In James 2:14-17 it says,
“What use is it, my brothers and sisters, if someone says he has faith, but he has no works? Can that faith save him?  If a brother or sister is without clothing and in need of daily food, and one of you says to them, ‘Go in peace, be warmed and be filled,’ yet you do not give them what is necessary for their body, what use is that?  In the same way, faith also, if it has no works, is dead, being by itself.”

In an Around the Supper Table a few weeks ago, Pa and I were discussing the ideas of discipline versus doing things because it was who you were or what you desired or sought after. This idea is difficult for me, because on the outside, I appear to be disciplined; but on the inside, if left to my own devices, I am quite undisciplined. I compensate for this by creating habits to keep me moving.  I get up at a specific time, I read my Bible and pray at a specific time, I work out, I go to work, and I eat at specific times. I live by my schedule to combat my desire to do nothing.

So the idea that ‘living a life of disciple’ wasn’t the highest we could achieve was a little hard for me to grasp. Don’t get me wrong, there is nothing wrong with discipline. I guarantee that if you don’t set aside time to study your Bible, you probably won’t. However, discipline is just the beginning, not the end.

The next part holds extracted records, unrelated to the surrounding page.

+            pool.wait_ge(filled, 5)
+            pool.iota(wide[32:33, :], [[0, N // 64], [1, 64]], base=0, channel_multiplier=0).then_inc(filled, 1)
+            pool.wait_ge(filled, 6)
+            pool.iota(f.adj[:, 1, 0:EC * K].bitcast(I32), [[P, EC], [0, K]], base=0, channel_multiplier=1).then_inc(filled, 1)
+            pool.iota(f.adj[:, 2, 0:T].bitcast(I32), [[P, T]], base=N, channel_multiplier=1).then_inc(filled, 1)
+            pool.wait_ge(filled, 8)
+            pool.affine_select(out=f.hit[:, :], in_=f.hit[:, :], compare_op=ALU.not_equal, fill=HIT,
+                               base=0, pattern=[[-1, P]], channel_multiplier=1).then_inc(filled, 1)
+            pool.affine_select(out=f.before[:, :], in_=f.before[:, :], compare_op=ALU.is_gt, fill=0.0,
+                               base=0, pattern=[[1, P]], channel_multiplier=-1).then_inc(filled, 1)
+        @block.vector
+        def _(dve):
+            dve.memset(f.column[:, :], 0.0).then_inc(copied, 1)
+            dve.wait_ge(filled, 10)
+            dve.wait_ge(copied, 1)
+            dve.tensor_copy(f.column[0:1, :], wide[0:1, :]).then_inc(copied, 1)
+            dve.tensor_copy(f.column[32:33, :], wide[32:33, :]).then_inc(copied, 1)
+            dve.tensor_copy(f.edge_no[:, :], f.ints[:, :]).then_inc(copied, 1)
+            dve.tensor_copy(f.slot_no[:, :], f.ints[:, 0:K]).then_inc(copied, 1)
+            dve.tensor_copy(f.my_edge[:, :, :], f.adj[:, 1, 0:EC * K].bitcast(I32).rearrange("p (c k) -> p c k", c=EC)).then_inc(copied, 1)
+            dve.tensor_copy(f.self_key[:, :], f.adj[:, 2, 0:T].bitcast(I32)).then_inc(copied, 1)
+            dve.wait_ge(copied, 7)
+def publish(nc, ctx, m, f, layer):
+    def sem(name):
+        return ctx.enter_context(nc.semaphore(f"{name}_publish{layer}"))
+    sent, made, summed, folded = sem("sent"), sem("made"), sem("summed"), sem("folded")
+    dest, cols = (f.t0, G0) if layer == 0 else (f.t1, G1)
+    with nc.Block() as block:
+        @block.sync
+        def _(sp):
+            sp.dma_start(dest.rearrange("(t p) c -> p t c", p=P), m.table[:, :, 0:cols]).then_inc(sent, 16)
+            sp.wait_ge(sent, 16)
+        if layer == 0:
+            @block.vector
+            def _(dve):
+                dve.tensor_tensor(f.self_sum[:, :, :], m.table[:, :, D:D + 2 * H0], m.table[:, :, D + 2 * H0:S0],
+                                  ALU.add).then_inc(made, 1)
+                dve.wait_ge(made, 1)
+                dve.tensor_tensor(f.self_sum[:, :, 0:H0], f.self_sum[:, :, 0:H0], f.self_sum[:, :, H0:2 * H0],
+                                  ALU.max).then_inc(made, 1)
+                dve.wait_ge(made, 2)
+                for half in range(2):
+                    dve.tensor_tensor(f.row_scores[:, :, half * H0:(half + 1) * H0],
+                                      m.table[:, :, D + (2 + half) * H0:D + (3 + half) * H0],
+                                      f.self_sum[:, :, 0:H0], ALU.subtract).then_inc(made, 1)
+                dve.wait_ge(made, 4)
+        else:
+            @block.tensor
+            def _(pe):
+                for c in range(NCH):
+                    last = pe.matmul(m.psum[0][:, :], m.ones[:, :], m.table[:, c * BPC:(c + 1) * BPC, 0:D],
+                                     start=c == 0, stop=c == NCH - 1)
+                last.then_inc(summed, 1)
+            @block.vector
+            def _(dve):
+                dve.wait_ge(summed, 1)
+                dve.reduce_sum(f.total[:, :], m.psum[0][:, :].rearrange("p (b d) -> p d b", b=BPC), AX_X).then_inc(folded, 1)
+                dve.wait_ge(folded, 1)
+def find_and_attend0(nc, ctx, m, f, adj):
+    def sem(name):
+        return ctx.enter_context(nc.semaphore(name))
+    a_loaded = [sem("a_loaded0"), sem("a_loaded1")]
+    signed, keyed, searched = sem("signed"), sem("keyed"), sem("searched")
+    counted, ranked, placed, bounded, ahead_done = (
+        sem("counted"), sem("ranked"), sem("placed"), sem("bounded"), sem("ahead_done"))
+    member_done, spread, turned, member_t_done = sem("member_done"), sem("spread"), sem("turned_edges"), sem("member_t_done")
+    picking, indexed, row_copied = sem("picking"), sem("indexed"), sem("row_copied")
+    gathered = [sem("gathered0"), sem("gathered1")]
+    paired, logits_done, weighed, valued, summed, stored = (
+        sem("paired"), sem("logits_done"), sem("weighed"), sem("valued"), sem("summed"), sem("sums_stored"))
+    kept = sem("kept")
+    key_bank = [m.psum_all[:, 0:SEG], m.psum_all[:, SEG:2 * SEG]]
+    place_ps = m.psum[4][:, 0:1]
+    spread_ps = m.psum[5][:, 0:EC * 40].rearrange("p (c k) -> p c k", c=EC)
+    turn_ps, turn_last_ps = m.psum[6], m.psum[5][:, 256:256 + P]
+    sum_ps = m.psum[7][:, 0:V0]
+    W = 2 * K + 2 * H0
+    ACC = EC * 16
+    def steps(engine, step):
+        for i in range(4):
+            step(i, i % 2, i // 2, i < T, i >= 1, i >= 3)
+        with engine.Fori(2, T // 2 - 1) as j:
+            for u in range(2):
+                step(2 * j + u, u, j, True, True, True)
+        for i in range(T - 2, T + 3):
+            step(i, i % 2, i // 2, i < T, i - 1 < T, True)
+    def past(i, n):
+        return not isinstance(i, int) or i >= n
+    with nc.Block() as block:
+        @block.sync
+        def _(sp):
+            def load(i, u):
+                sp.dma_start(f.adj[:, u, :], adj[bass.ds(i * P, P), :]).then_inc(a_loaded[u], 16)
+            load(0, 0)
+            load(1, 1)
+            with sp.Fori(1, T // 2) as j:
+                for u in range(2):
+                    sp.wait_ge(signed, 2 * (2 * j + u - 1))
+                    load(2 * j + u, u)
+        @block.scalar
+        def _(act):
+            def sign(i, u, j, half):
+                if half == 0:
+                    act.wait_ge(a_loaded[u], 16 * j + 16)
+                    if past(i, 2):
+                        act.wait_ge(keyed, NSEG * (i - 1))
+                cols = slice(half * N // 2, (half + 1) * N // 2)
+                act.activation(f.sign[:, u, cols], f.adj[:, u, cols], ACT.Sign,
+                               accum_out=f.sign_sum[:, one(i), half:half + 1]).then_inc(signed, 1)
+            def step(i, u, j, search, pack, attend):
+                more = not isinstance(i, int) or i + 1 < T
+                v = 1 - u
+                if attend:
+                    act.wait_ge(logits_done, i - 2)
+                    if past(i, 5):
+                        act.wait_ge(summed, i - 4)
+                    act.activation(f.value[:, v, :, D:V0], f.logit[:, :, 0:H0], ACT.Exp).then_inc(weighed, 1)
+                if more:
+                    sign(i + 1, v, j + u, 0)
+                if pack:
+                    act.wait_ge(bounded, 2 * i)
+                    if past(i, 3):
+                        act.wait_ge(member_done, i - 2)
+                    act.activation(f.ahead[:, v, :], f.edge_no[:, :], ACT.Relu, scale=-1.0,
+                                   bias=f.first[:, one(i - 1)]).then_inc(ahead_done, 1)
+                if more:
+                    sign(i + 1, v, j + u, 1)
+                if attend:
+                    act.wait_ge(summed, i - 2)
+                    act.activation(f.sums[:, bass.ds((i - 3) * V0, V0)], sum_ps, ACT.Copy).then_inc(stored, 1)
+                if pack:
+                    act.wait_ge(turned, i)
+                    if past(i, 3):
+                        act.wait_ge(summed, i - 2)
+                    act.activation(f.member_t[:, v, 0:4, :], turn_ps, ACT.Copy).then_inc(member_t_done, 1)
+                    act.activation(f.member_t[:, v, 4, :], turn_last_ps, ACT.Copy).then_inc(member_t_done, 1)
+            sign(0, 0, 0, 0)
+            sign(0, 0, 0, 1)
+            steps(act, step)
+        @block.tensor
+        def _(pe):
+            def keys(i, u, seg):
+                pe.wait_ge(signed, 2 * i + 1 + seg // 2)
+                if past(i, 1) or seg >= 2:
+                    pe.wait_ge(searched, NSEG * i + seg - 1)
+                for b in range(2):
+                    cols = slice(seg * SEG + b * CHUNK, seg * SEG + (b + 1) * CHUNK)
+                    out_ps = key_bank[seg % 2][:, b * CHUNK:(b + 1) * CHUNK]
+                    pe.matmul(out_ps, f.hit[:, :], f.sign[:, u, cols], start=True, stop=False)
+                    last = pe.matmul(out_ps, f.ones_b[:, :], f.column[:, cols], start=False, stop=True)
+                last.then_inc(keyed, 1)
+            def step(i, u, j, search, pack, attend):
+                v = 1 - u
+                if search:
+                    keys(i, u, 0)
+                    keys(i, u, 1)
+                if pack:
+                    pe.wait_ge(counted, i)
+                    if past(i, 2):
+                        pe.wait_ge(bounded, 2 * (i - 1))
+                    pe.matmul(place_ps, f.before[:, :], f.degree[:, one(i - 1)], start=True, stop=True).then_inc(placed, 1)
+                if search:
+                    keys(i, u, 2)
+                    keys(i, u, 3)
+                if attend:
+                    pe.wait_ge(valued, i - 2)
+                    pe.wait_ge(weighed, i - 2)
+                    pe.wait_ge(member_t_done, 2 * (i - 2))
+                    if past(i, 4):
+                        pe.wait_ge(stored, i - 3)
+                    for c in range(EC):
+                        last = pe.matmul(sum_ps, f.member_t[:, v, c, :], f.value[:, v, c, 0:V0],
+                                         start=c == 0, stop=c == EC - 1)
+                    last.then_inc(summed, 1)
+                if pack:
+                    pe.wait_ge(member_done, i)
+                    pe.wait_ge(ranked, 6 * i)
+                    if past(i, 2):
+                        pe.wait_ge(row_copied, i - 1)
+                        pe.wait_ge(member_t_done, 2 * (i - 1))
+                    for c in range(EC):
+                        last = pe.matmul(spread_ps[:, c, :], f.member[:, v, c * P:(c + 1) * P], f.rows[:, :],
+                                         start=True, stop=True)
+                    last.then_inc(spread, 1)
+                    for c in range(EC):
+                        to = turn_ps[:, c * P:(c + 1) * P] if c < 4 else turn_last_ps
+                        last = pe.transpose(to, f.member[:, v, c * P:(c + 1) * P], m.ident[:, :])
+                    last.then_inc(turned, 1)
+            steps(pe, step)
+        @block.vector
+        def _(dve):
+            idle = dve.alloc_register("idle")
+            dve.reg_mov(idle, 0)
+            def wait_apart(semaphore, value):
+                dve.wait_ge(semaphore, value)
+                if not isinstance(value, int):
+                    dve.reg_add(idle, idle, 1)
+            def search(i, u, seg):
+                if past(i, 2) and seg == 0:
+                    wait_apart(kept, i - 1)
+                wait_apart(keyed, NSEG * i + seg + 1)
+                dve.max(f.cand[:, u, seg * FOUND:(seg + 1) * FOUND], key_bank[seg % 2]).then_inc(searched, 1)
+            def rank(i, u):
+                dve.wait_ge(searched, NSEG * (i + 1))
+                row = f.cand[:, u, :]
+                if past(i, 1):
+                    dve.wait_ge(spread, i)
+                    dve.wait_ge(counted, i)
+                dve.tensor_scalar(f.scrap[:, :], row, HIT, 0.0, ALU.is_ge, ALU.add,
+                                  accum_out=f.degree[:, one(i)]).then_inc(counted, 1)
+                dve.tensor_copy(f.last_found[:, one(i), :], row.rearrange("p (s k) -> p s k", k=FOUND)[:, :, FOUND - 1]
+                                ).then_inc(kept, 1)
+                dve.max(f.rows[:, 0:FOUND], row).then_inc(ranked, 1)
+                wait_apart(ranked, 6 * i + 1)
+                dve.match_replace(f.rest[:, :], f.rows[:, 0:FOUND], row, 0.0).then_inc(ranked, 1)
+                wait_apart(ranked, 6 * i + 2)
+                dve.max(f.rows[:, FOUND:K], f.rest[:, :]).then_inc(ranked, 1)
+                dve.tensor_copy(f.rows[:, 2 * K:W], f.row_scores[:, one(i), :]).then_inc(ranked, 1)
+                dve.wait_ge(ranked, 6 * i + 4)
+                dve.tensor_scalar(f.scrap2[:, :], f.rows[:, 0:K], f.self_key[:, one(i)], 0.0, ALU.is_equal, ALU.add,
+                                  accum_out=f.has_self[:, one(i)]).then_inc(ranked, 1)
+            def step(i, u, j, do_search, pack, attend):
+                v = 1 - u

Again, I don’t think Pa was knocking discipline. If I have faith, but I am too undisciplined or lazy to have works, the faith is meaningless.  I think what he was saying is that our works should naturally flow from our faith. We don’t prove that we have faith by our works. We have works because of our faith.  The problem is that so many times I substitute a living active faith for a checkbox of religion.
Did I read my Bible today?  Check.
Did I pray today?  Check.
Was I nice to people today?  Check.

Now that the groundwork of not checking the box has been laid, how do we go about living in faith and not just discipline?  There are two ideas that have helped me.

Act Like Christ
When we look through the whole Bible, who is the best example of living by faith and being guided by the spirit?  Of course the answer is Jesus.  So here are some questions to think about. How are you like Christ?  Are you compassionate to those who are struggling like Jesus was with the woman at the well?  Are you filled with passion for what God says is right and wrong like when He ran the money changers out of the temple?  Do you care about the people who follow you, the people you can mentor, the people that look up to you like Jesus did with the disciples?  Find what it is that you like about Jesus and what it is about Jesus that you are drawn to then start living these things in your life.

Let the Spirit Guide You
Look at the gifts of the spirit that are talked about in the Bible. (Romans 12:6-8; 1 Corinthians 12:8-10, 28-30; Ephesians 4:11-12).  Find one or two that you feel pulled towards or ones that you are already doing.  Then give in completely to what you feel the Spirit is guiding you to do.  Then get out of the way.  As much as you can, don’t make it about you.  Don’t make your work about how great you are or how spiritual you are.  The work is only about showing others who God is, His love, and helping others find a relationship with Him.

So in conclusion, faith without works is dead. Our works will come from the Spirit working through us as we act like Christ and show others His love. Our works do not come from or reflect how good we are, but it should show how great and loving He is.